→ Exercise input
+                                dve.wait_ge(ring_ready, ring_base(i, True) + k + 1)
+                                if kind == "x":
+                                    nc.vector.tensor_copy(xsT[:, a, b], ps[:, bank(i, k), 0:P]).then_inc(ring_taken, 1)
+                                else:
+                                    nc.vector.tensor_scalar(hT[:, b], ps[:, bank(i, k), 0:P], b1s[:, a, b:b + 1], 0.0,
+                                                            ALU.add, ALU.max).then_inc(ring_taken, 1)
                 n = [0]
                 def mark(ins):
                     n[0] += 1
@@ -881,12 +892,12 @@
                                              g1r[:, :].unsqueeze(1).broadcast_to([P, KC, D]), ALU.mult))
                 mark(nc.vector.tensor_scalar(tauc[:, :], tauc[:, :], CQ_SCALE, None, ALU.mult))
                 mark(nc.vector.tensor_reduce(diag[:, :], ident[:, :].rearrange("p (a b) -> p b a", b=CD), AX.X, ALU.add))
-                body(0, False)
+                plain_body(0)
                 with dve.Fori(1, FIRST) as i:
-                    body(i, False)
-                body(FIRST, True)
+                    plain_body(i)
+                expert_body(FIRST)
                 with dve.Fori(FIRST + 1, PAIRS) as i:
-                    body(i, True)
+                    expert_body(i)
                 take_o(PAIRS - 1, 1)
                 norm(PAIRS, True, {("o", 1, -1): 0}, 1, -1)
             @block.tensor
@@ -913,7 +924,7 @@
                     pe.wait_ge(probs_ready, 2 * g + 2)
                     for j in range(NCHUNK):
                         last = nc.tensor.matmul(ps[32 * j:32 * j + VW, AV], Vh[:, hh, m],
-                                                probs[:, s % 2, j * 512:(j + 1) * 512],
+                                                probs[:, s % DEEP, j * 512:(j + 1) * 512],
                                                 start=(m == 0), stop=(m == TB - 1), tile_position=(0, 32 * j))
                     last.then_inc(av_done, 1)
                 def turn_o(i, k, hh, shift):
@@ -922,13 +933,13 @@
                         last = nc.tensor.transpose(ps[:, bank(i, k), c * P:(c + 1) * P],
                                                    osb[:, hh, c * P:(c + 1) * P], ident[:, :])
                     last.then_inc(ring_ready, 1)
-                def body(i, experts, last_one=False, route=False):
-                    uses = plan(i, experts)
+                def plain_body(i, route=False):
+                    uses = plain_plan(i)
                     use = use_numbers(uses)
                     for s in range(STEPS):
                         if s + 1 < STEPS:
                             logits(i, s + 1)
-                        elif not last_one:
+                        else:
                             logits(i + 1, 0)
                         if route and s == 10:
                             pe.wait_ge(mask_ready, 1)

→ Task description
What lines above contain "PAIRS"? Copy them out.

→ Final answer
                 with dve.Fori(FIRST + 1, PAIRS) as i:
                 take_o(PAIRS - 1, 1)
                 norm(PAIRS, True, {("o", 1, -1): 0}, 1, -1)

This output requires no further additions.